Lisa LeBlanc came from the equally petite village of Rosaireville and took those traditional sounds, super-charged them with rock and punk energy and invented her own genre, Trash Folk.

What Butler was in the last century, LeBlanc has been the past decade, selling 125,000 copies of her debut album, conquering Quebec and Paris, and making Acadie cool again for a new generation of francophones across the country and in Europe.

Èdith Butler, Godmother of Acadian music, says relative newcomer LeBlanc impressed her when they met. (Radio-Canada)

Now, the punk meets the godmother of Acadian music, on the new LeBlanc-produced Le tour du grand bois, Butler's 28th album and her first since 2013. 

"I really thought I would continue singing," says Butler, now 79. "But my albums would be more soft, so when I'm older I can sit down on stage and sing some little soft songs, love songs. But Lisa LeBlanc came and took me completely out of there."

Butler and LeBlanc first met when the younger singer was just 16, the newcomer impressed the veteran. 

"We were on a show together with other singers, and when we heard her, we all looked at each other and said, 'That little girl, she's going to go far.'"

LeBlanc and idol Butler mix their punk and traditional styles for the new album. (Radio-Canada)

They ran into each other several times after that, and another appearance, this time on a Radio-Canada TV show in 2018, led to the new album.

"They paired me with Édith and we did one of my songs, and she totally killed it, it was incredible. We had so much fun, and I was just in awe. She absolutely took over the stage and I was watching her, being so happy in the presence of this woman, and her rocking so hard."

"The chemistry was so sensational between us during the show, that people started asking for the album," says Butler. "But there was no album, we had just done that song for the TV show."

It was LeBlanc who worked up the courage to ask the Acadian idol to record together. 

"At that time I was starting to think about producing, and the idea came to me," says LeBlanc. "I'd always wanted to hear her with my band. I felt she had so many good songs that were worth revisiting, because she's got a ton of great stuff that totally could have had a makeover for 2021."

LeBlanc worked up the courage to ask Butler to record something like a punky rock album together. (Radio-Canada)

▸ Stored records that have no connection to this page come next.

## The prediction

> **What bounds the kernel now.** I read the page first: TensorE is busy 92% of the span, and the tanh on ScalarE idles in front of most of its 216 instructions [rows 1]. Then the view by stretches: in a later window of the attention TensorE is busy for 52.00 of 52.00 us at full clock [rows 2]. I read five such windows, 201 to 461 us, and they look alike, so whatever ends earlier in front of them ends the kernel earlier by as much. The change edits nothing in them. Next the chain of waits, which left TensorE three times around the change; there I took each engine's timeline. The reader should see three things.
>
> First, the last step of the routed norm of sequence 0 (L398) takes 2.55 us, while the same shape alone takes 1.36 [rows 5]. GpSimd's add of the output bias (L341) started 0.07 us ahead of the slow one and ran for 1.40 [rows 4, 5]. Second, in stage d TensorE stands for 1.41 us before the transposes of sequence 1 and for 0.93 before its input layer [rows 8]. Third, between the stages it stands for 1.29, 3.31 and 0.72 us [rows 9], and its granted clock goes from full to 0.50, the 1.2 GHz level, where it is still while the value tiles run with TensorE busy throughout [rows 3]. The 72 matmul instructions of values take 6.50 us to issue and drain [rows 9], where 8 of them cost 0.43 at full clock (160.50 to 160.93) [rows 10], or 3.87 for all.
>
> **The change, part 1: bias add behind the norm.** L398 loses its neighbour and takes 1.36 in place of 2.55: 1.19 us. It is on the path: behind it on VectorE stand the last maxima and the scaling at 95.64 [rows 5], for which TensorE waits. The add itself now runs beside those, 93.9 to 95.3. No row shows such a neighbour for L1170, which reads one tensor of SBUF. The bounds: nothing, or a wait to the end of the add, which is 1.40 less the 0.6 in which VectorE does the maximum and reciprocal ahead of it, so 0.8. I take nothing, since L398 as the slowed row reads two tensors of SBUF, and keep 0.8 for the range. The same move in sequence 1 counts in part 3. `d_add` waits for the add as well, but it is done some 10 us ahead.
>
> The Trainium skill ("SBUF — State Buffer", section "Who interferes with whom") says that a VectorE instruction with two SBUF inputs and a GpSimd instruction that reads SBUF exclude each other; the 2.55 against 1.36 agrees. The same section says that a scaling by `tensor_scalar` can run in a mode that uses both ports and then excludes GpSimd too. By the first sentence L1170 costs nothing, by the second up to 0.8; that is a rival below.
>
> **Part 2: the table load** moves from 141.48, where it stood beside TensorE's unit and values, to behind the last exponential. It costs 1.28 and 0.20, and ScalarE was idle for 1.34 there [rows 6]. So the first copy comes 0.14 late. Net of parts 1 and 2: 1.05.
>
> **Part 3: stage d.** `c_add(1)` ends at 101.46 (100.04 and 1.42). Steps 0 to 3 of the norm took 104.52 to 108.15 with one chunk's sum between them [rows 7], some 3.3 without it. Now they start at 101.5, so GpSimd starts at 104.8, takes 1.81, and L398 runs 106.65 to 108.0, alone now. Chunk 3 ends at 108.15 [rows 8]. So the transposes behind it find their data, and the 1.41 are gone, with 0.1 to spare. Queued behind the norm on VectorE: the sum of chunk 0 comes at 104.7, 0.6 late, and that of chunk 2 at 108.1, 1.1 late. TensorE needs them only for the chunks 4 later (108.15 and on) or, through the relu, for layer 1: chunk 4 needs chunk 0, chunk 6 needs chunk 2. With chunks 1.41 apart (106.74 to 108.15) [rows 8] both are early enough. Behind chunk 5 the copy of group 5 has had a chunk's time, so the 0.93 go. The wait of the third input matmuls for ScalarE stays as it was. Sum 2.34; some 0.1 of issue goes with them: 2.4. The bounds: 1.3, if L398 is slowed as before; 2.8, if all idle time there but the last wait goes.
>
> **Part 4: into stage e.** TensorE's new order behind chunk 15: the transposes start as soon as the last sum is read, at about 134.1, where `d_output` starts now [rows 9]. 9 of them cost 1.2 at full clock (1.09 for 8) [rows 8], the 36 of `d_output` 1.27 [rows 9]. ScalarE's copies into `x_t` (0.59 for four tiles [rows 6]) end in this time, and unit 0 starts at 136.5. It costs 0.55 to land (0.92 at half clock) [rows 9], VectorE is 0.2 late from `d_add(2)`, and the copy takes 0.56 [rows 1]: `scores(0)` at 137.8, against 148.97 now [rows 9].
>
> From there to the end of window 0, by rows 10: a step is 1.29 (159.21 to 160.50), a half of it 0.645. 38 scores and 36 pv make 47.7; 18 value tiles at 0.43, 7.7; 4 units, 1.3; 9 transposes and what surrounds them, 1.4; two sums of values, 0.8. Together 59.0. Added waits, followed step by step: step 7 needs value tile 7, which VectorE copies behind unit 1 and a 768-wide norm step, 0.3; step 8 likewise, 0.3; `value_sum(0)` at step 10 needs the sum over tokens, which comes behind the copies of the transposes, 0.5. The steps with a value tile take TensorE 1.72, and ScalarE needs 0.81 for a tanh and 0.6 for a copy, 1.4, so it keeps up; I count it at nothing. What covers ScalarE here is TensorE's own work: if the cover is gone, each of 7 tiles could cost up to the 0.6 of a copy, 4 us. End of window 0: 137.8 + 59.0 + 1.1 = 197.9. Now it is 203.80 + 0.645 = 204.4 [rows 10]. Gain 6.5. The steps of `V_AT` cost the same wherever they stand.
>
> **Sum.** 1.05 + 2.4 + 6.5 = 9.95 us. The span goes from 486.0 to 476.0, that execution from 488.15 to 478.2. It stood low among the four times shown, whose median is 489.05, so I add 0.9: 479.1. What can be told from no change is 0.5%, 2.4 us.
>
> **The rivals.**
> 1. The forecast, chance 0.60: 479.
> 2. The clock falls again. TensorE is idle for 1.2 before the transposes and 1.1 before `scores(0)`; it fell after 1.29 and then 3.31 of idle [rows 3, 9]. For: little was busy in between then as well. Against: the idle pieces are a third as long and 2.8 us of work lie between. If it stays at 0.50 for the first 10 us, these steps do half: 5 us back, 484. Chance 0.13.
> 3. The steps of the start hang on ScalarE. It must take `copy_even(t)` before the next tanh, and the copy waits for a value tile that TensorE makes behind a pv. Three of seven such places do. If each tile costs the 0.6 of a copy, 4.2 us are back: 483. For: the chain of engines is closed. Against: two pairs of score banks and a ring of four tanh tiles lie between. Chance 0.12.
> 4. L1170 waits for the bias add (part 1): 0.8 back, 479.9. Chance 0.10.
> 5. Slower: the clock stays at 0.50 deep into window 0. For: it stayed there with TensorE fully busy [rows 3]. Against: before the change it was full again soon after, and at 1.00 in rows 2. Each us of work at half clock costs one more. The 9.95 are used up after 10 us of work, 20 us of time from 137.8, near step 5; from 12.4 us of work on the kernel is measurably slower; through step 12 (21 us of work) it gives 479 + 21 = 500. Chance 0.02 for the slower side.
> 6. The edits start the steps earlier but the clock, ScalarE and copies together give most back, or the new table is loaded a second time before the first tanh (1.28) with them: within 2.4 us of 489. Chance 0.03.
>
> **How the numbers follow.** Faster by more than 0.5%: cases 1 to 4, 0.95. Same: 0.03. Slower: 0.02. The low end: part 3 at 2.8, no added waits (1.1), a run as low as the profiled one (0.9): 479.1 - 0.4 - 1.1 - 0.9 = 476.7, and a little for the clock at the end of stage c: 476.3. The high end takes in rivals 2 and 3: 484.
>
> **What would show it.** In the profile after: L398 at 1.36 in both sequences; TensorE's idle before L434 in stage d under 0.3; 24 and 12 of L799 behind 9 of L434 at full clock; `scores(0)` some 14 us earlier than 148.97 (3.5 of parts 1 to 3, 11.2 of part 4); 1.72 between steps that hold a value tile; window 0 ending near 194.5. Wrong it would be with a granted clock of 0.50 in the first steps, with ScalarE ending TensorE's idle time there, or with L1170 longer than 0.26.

LeBlanc warned Butler that she wanted to change her style away from the smoother production of her later albums, and back to the lively, raw sound of Butler's traditional Acadian music.

"She told me, 'I want to take you to your roots, I want to go to the girl from Paquetville, and take the roots of her and bring it out of your guts.' She took me out of my comfort zone, and she told me it's going to be a bit more edgy, a bit more rock, it's gonna be trad and rock." 

LeBlanc suggested several of Butler's old hit songs, such as La 20 and Ti-gars, and remade them with big drums, more energy and of course, LeBlanc's trademark chainsaw banjo playing. 

There were a couple of Cajun tracks, party music that Butler knows well, and even a brand new, co-written song from the pair, Dans l'bois, which they do as a duet.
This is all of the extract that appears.